Every line of the entries below that includes "addition" belongs in the answer, copied as written.

[Dataset records]
........
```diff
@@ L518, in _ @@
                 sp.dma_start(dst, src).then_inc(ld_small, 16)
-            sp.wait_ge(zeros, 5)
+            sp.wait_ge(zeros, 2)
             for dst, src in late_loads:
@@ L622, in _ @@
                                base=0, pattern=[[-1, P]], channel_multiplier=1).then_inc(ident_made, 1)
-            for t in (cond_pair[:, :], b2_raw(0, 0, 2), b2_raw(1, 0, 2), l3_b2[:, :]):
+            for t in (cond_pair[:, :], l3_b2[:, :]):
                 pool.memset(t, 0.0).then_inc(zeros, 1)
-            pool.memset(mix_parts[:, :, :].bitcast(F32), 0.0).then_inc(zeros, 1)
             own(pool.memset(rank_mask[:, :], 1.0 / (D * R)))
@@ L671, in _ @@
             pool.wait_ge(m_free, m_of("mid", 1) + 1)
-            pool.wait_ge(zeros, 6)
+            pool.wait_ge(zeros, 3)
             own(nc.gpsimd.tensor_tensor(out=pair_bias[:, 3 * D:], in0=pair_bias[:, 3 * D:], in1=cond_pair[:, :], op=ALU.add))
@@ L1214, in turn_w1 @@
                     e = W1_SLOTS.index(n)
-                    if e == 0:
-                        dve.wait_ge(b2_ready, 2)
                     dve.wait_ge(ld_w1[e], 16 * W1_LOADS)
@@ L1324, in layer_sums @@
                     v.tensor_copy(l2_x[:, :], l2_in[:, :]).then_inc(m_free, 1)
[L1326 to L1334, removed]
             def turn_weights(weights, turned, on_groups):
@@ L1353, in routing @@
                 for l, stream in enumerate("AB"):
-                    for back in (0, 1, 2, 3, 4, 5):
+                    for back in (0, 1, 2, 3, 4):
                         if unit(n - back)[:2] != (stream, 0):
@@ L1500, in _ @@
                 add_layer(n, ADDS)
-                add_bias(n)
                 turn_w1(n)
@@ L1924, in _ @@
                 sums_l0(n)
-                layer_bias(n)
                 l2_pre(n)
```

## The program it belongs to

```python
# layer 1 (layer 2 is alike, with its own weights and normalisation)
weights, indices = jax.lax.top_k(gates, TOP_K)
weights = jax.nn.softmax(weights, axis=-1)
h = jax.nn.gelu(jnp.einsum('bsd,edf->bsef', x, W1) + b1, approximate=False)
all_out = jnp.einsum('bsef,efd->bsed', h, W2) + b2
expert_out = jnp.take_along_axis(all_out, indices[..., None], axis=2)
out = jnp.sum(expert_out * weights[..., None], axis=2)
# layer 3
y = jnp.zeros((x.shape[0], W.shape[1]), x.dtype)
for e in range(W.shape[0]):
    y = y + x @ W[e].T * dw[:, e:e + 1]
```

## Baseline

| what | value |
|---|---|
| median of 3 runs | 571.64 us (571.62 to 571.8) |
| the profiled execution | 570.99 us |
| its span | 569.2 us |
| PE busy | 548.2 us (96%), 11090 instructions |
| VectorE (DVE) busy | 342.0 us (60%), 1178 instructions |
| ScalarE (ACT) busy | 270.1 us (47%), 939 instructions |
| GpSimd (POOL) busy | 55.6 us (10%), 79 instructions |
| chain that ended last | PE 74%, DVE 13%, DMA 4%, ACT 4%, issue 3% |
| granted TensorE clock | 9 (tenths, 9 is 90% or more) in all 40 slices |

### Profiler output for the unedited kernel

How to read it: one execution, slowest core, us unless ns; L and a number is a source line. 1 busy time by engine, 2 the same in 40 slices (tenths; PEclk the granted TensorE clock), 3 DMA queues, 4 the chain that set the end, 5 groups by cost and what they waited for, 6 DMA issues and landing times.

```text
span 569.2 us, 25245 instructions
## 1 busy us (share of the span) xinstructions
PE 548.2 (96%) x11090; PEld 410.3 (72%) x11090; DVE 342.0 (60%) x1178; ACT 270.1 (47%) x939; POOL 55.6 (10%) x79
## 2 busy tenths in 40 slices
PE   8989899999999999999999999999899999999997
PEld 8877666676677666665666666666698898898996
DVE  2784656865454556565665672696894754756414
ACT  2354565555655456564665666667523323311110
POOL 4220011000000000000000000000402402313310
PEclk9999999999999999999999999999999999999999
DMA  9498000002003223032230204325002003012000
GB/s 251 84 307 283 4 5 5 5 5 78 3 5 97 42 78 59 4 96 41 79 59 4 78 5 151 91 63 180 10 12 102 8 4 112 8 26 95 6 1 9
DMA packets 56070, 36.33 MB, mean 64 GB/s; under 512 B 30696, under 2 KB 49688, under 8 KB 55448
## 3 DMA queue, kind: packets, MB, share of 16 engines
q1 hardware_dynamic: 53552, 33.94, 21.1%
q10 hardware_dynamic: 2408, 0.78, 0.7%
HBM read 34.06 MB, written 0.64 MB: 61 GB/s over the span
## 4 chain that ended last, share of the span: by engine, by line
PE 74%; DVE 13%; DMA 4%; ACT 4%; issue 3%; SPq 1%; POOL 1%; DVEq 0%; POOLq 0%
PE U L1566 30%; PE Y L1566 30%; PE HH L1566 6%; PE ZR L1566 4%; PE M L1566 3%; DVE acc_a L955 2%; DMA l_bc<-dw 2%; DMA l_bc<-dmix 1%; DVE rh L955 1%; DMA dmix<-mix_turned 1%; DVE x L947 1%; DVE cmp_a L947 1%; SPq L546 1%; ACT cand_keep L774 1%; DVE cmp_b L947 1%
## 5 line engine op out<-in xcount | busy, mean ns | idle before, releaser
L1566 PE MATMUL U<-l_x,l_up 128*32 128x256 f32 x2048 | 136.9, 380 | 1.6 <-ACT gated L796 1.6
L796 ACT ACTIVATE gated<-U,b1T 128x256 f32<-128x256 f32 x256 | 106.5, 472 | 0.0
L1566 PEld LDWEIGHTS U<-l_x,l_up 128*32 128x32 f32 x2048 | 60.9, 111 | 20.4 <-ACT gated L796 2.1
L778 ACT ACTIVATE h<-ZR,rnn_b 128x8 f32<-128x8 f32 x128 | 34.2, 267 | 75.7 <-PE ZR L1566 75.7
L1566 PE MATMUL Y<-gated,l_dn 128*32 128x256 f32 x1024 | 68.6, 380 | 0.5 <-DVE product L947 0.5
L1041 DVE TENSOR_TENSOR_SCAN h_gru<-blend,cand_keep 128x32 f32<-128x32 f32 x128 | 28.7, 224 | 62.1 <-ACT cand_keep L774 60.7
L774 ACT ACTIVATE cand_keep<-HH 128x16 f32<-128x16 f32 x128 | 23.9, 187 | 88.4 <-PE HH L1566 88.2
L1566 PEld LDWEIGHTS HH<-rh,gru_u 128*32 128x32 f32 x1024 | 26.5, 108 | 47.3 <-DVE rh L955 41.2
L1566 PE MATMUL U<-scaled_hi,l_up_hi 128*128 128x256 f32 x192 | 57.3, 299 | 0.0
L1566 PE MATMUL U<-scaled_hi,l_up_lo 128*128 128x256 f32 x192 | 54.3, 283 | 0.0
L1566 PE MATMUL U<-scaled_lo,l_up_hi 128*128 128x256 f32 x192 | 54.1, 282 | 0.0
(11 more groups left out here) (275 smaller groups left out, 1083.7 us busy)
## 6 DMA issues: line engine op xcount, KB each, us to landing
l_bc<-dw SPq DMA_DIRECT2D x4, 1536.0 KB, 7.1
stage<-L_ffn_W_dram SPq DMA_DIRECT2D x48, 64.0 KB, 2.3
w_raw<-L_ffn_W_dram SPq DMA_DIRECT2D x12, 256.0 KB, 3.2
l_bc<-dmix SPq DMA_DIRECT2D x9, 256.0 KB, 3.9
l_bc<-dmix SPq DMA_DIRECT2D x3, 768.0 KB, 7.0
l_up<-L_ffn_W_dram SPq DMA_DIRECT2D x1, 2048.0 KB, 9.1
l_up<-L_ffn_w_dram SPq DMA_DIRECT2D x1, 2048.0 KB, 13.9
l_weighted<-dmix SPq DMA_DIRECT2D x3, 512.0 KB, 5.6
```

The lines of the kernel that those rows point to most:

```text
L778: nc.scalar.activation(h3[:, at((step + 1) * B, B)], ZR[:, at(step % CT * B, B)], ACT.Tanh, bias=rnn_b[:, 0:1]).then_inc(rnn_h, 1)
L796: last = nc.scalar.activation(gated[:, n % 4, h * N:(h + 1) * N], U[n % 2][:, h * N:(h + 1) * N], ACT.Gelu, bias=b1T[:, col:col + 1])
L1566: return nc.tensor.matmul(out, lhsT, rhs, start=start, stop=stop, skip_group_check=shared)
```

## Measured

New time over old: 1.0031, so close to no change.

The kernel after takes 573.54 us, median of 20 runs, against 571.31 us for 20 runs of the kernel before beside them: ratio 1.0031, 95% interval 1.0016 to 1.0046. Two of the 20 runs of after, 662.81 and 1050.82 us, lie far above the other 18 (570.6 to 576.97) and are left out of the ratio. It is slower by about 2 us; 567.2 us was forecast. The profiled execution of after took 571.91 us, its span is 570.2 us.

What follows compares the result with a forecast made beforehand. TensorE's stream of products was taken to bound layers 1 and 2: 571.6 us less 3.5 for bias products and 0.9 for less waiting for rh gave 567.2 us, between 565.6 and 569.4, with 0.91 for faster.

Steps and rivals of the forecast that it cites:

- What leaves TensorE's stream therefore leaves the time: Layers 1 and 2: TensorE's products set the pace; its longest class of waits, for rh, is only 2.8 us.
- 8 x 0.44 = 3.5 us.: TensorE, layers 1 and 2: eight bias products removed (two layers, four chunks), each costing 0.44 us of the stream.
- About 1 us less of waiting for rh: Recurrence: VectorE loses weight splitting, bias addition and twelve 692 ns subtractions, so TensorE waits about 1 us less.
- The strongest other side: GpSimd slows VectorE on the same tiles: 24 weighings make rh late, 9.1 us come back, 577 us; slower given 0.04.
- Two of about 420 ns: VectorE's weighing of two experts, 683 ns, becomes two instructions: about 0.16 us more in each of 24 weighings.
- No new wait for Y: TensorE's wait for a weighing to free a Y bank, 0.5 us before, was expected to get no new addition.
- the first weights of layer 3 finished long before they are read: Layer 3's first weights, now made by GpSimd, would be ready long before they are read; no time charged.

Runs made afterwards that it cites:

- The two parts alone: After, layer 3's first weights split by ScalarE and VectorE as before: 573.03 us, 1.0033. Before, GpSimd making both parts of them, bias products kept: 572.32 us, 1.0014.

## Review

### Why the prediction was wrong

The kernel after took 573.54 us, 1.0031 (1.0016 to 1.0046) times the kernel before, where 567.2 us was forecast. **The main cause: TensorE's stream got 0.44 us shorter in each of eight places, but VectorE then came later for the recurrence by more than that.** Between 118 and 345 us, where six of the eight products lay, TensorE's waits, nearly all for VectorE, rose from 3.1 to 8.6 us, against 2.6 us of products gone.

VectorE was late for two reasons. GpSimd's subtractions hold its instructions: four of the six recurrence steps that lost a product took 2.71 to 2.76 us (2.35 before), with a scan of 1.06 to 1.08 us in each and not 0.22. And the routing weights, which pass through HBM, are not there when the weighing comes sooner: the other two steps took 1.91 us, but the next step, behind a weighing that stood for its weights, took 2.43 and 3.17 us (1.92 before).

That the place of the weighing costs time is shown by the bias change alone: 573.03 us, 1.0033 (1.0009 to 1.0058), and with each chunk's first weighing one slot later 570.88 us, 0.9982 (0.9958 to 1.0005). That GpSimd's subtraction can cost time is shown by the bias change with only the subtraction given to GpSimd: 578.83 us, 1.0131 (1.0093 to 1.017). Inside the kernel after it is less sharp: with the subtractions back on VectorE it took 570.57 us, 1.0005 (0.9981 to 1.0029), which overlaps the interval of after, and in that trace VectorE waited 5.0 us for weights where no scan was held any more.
........
EXERCISE ANSWER:
- About 1 us less of waiting for rh: Recurrence: VectorE loses weight splitting, bias addition and twelve 692 ns subtractions, so TensorE waits about 1 us less.
- No new wait for Y: TensorE's wait for a weighing to free a Y bank, 0.5 us before, was expected to get no new addition.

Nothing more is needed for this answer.